Donkey Kong Country pode ter colocado DK no centro do palco novamente, mas também criou uma questão de identidade que a Nintendo ainda não explicou completamente. DKC apresentou uma família inteira de novos Kongs, incluindo o rabugento (mas adorável) Cranky Kong. O macaco envelhecido alegou ser o arcade original Donkey Kong que sequestrou Pauline. Se isso for verdade, quem é o Donkey Kong em DKC e o que aconteceu com DK Jr.?

Quando Rare estava no comando da mitologia de DK, Cranky às vezes dizia que era o pai de DK e outras vezes dizia ser seu avô, enquanto a Nintendo a princípio ignorou completamente a história de fundo quando Donkey Kong apareceu em outros jogos. Cranky ser o pai de DK faz mais sentido, já que isso significaria que DK é uma versão adulta de Junior, mas em suas aparições mais recentes supervisionadas pela Nintendo, Cranky é claramente identificado como o avô de DK. Então, o que aconteceu com Júnior? Ele não é visto há anos e se seu pai tem aproximadamente 97 anos de macaco, quantos anos ele pode ter? E, por falar nisso, por que Mario não envelheceu nos anos seguintes? Talvez essas sejam coisas que o mundo não deveria saber.

Muito de uma coisa boa

Depois de dominar as paradas de vendas na segunda metade do ciclo de vida do SNES, a Rare passou para o N64 e se tornou um dos, se não a desenvolvedor dominante para o sistema. A Rare usou o console para apresentar várias novas estrelas, incluindo Banjo-Kazooie e Jet Force Gemini, antes de retornar ao DK em Donkey Kong 64. Infelizmente, embora o jogo tenha sido bem feito, sua fórmula ficou obsoleta.

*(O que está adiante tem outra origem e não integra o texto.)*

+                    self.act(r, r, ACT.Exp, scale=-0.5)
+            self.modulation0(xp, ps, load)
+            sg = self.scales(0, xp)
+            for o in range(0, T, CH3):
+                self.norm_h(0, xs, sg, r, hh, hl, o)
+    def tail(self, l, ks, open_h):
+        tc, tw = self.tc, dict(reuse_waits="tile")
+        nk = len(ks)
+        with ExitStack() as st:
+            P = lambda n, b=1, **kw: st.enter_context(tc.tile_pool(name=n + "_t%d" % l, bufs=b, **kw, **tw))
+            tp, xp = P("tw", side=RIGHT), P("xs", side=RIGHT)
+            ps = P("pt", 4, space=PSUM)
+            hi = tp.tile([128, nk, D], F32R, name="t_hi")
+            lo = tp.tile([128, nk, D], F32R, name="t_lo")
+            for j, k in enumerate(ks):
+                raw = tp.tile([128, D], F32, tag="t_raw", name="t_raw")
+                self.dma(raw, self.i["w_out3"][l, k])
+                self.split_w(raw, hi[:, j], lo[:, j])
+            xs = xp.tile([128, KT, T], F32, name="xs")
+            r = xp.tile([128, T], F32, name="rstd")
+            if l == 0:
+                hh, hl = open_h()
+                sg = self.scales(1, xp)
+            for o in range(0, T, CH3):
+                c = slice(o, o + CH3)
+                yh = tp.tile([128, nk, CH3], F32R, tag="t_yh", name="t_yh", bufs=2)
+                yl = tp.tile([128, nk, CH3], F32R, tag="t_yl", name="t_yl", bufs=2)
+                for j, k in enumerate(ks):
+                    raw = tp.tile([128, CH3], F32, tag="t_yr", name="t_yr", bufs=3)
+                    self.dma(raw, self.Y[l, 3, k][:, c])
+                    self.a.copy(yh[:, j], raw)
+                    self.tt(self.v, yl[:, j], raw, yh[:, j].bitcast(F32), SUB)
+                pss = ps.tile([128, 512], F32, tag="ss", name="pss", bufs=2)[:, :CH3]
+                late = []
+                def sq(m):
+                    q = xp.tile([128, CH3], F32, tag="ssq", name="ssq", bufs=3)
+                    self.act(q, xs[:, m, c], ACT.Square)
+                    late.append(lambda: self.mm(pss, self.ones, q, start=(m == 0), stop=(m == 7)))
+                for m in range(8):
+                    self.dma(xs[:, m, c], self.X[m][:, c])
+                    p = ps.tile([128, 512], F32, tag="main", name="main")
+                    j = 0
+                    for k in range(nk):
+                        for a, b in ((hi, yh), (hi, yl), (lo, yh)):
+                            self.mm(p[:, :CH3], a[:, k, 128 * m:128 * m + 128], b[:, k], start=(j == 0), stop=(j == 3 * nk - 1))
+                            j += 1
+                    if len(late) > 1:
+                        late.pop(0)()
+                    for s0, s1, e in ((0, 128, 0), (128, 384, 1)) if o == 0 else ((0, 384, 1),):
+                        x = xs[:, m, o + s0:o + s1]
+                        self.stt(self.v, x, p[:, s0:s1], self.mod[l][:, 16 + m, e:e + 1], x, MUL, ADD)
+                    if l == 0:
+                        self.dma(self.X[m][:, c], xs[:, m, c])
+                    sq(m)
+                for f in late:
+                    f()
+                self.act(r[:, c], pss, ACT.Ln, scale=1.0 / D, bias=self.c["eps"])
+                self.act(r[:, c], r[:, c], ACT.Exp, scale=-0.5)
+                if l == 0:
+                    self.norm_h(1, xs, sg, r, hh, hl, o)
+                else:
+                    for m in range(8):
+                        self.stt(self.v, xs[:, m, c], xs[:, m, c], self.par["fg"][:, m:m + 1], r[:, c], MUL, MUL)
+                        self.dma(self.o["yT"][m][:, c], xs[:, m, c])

Além do rap tão ruim que é bom que inicia o jogo, o verdadeiro problema com o DK64 é que ele enterrou os jogadores em colecionáveis. Depois de desbloquear os cinco personagens jogáveis ​​diferentes, cada um tem moedas de cores diferentes para coletar junto com Bananas Douradas, Cocos de Cristal, chaves, rolos de filme, fones de ouvido e medalhas que estão espalhadas em cada estágio. A Rare era famosa por usar toneladas de colecionáveis ​​ocultos para estender o tempo de jogo, mas o DK64 levou isso a extremos tão ridículos que vários jogadores o rejeitaram. Após o DK64, muitos jogadores precisaram fazer uma pausa no mundo dos macacos.

Aventuras que nunca foram feitas para ser

Donkey Kong 64 acabou sendo o último hurra da Rare com o primata, apesar de ter vários jogos preparados para o Nintendo GameCube. Na foto acima está Donkey Kong Racing, um dos primeiros títulos exibidos para GC e até anunciado na embalagem norte-americana do sistema. Esse e dois outros jogos DK foram cancelados quando a Rare foi comprada por um improvável pretendente corporativo.

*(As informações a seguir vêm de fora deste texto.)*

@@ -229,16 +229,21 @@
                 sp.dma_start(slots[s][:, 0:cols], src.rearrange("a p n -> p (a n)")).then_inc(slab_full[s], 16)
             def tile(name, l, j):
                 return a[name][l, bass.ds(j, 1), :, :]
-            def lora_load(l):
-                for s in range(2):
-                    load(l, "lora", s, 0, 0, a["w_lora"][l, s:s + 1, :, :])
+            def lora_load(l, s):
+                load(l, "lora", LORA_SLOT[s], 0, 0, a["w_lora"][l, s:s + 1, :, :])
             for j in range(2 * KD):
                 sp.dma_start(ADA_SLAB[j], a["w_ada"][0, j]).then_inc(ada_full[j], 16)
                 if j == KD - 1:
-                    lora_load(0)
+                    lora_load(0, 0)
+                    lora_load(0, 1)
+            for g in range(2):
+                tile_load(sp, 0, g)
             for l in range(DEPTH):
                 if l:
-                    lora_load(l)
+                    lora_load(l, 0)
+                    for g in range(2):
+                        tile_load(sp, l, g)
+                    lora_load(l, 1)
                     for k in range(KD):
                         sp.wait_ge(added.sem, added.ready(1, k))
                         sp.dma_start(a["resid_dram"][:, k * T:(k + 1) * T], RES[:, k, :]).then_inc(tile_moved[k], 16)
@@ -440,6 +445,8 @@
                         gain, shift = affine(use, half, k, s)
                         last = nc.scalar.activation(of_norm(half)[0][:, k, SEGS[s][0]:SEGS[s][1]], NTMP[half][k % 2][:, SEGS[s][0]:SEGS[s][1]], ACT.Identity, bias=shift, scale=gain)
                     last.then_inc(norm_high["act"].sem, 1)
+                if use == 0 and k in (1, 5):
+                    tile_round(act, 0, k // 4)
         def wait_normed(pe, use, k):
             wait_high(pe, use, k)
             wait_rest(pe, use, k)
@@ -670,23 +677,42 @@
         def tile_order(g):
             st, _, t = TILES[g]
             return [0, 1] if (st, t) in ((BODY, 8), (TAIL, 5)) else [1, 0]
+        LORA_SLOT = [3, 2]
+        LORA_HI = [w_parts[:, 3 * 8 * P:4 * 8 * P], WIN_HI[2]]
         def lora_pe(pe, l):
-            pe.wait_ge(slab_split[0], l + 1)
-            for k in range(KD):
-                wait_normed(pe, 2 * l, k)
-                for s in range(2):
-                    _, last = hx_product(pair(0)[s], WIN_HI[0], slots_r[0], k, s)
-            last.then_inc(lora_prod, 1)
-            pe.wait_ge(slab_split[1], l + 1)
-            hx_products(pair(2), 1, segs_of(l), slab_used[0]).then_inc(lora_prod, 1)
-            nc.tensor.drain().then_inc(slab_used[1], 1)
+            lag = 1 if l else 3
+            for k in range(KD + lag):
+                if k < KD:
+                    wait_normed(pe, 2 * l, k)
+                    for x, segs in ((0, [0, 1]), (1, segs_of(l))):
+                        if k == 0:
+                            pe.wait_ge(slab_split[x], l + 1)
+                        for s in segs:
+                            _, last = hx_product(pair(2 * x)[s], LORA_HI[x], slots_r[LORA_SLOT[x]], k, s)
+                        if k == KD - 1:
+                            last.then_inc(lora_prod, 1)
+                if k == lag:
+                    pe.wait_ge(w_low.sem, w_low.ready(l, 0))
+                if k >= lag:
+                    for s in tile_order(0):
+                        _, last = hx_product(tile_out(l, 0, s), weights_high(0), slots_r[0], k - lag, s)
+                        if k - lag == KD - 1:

Após o sucesso de Country, a Nintendo tornou-se dona da Rare, mas quando o N64 foi para o pasto, a Nintendo optou por vender sua participação na Rare para a Microsoft. Uma vez que a MS conseguiu que a Rare trabalhasse em títulos para o Xbox e seu sucessor, a Nintendo cancelou vários títulos de Donkey Kong que de repente estavam faltando um desenvolvedor. No início, não estava claro para os fãs quem possuía quais personagens após a venda, mas eventualmente todos os personagens Country pertenciam à Nintendo. Sem surpresa, a editora levou o macaco de volta ao primeiro grupo naquele momento.